Ministre de l’Économie, 25 juillet 2003, n° ECOC0300439Y

MINISTRE DE L’ÉCONOMIE

Lettre

PARTIES

Demandeur :

MINISTRE DE L'ECONOMIE

Défendeur :

Conseil du groupe PeopleSoft

Ministre de l’Économie n° ECOC0300439Y

25 juillet 2003

MINISTRE DE L'ECONOMIE, DES FINANCES ET DE L'INDUSTRIE

Maître,

Par dépôt d'un dossier dont il a été accusé réception le 26 juin 2003, vous avez notifié l'offre publique d'échange et d'achat sur le groupe américain JD Edwards & Company (ci-après " JD Edwards ") lancée par le groupe américain PeopleSoft Inc. (ci-après " PeopleSoft "). A la suite de son offre, PeopleSoft est parvenu à acquérir, le 18 juillet 2003, 110 millions d'actions JD Edwards, soit 88 % de son capital.

I. - Les parties et l'opération

PeopleSoft, groupe américain coté basé dans l'Etat du Delaware, conçoit, développe et commercialise des logiciels et progiciels de gestion à destination des moyennes et grandes entreprises. PeopleSoft fournit également à ses clients des services informatiques associés à l'installation et au développement des logiciels et progiciels. En France, PeopleSoft est actif au travers de sa filiale PeopleSoft France, créée en 1993.

En 2002, PeopleSoft a réalisé un chiffre d'affaires consolidé avoisinant 1 860 millions d'euros, dont environ 265 millions réalisés auprès de clients situés dans l'Union européenne. En France, le chiffre d'affaires réalisé par PeopleSoft sur la période considérée s'élève à 98,2 millions d'euros.

JD Edwards, groupe américain coté basé dans l'Etat du Colorado, développe et commercialise des progiciels de gestion et fournit des services liés à la vente de ses produits. A l'instar de ceux commercialisés par PeopleSoft, les logiciels et progiciels de JD Edwards permettent aux clients d'optimiser divers aspects de leurs activités, depuis la gestion des relations avec les fournisseurs, les salariés et les clients, jusqu'à la réalisation d'opérations et l'analyse de l'information interne.

Les ventes de JD Edwards ont généré en 2002 un chiffre d'affaires de 919 millions d'euros, dont 190 millions réalisés au niveau communautaire et 32,4 millions réalisés en France.

A la suite de son offre publique d'échange et d'achat lancée le 18 juin 2003, PeopleSoft détient le contrôle exclusif de JD Edwards. L'opération constitue donc une concentration économique au sens de l'article L. 430-1 du Code de commerce.

Au regard des chiffres d'affaires précités, il apparaît que les seuils communautaires ne sont pas franchis, mais qu'en revanche les seuils de chiffres d'affaires tels qu'énoncés à l'article L. 430-2 du Code de commerce sont quant à eux franchis.
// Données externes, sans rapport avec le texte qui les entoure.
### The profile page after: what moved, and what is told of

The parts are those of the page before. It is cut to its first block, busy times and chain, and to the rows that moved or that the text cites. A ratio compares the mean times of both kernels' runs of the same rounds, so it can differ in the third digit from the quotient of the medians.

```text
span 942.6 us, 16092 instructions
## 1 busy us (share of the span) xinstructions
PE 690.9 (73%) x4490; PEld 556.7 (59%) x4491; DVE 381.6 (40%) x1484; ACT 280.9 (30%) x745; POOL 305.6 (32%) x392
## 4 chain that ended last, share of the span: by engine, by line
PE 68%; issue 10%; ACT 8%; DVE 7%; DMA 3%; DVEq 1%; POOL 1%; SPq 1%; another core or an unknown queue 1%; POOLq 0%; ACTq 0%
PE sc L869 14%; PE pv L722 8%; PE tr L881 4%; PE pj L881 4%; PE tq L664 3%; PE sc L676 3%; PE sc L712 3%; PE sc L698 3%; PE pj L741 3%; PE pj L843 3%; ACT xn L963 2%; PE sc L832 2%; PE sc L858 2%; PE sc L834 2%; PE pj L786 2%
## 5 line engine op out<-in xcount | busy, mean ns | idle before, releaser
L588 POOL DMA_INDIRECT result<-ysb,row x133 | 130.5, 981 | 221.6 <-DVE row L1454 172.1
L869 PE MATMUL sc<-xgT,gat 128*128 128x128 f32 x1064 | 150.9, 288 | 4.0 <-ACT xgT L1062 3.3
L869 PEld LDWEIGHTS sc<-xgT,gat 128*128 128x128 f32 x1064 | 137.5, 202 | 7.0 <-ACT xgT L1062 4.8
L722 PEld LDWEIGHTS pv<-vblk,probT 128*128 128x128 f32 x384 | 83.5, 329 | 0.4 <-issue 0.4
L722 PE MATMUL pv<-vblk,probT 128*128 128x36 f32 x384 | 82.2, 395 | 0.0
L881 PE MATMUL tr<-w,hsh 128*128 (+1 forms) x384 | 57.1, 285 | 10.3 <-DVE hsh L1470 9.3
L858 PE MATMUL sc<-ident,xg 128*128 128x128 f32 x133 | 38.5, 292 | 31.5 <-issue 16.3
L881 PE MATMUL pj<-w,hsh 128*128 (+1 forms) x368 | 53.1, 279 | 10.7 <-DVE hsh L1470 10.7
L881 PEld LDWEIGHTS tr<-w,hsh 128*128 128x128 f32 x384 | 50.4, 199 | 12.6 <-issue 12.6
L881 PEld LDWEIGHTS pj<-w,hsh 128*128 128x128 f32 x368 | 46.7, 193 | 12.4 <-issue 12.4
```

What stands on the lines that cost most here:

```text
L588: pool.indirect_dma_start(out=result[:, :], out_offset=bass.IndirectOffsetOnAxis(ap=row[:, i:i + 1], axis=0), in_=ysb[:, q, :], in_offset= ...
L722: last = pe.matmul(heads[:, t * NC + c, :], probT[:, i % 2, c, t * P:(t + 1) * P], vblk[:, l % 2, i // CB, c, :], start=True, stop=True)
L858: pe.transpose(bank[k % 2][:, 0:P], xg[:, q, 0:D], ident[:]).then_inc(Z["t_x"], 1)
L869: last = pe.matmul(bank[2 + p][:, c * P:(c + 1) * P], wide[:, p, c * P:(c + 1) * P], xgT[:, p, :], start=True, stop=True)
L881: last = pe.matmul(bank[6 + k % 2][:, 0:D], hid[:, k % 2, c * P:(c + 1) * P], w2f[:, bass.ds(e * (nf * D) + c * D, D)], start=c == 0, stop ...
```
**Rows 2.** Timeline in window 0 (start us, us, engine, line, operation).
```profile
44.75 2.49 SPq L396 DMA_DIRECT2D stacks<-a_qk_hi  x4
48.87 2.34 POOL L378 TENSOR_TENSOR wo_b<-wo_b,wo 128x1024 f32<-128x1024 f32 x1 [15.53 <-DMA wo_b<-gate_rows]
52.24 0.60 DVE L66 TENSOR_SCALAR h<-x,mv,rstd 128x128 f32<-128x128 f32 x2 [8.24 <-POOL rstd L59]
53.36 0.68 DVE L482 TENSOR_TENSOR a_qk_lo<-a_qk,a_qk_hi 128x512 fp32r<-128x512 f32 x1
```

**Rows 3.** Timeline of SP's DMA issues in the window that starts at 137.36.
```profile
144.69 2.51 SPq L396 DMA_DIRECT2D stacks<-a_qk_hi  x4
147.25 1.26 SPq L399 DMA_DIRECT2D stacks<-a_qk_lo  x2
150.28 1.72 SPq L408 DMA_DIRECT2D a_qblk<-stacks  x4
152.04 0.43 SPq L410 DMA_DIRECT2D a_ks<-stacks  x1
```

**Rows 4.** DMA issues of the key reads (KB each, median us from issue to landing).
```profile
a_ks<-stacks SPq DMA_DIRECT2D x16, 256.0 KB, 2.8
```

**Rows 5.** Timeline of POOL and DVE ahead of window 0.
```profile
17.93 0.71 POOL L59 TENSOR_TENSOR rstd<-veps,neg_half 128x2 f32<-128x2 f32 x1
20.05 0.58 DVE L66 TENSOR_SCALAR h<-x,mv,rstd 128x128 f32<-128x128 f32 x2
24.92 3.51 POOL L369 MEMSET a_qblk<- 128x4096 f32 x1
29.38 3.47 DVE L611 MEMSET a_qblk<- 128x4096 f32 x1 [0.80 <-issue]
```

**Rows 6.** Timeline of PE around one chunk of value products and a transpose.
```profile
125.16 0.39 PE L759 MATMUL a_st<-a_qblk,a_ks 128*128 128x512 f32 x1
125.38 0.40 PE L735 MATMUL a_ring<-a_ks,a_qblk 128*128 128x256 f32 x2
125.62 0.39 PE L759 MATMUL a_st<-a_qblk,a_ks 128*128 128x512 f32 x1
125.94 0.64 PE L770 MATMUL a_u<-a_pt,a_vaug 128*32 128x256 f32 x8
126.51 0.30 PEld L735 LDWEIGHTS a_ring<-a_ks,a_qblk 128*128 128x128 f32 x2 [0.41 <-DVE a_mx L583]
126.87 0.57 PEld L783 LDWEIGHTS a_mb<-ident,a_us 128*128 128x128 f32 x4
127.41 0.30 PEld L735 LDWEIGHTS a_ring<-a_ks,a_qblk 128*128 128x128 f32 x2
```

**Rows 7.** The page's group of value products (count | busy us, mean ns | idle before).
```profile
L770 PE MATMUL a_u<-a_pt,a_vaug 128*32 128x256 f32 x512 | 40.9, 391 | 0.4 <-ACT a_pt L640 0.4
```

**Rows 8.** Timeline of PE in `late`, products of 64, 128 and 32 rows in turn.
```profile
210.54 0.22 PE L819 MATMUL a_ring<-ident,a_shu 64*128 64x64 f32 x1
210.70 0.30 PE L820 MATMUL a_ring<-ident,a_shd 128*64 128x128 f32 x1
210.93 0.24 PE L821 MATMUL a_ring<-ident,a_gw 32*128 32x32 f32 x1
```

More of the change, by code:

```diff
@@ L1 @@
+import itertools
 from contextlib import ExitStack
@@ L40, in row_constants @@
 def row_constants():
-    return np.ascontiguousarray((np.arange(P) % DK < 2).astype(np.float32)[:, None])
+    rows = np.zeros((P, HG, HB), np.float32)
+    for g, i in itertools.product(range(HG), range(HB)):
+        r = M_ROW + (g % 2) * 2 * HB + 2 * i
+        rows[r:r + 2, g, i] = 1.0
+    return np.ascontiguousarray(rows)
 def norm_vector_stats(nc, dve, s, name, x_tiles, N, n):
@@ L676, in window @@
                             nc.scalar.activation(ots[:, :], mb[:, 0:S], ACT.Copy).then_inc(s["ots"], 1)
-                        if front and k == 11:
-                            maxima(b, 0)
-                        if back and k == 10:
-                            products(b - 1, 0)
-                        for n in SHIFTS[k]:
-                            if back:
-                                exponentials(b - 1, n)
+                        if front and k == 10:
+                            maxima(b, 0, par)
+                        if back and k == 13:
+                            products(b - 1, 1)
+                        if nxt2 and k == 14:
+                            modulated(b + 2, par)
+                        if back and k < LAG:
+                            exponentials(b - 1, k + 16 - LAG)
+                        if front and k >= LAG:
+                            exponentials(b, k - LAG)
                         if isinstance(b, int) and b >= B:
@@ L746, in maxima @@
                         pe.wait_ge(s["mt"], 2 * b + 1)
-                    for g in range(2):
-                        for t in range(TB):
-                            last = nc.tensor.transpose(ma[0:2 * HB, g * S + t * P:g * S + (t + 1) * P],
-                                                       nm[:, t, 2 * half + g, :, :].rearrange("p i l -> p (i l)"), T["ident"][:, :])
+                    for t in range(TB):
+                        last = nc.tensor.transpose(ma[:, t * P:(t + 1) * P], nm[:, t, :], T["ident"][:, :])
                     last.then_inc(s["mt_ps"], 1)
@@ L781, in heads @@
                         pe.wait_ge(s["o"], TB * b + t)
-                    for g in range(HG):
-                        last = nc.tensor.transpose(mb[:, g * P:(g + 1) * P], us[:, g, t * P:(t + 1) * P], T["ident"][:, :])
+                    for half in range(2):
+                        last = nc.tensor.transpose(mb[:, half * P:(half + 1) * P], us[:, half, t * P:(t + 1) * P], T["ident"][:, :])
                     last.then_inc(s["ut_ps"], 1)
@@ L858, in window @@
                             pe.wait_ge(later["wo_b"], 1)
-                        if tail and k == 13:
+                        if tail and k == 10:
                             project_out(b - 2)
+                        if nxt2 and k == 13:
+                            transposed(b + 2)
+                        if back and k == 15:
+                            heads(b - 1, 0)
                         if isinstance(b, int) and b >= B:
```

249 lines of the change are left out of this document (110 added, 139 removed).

L'opération projetée entre donc dans le champ d'application des articles L. 430-3 et suivants du Code de commerce.

Par ailleurs, l'acquisition de JD Edwards par PeopleSoft a fait l'objet d'une notification aux Etats-Unis ; l'opération y a été autorisée le 15 juillet 2003.

II. - Les marchés concernés

A. - Les marchés de produits

PeopleSoft et JD Edwards sont tous deux concepteurs et éditeurs de progiciels applicatifs de gestion d'entreprises.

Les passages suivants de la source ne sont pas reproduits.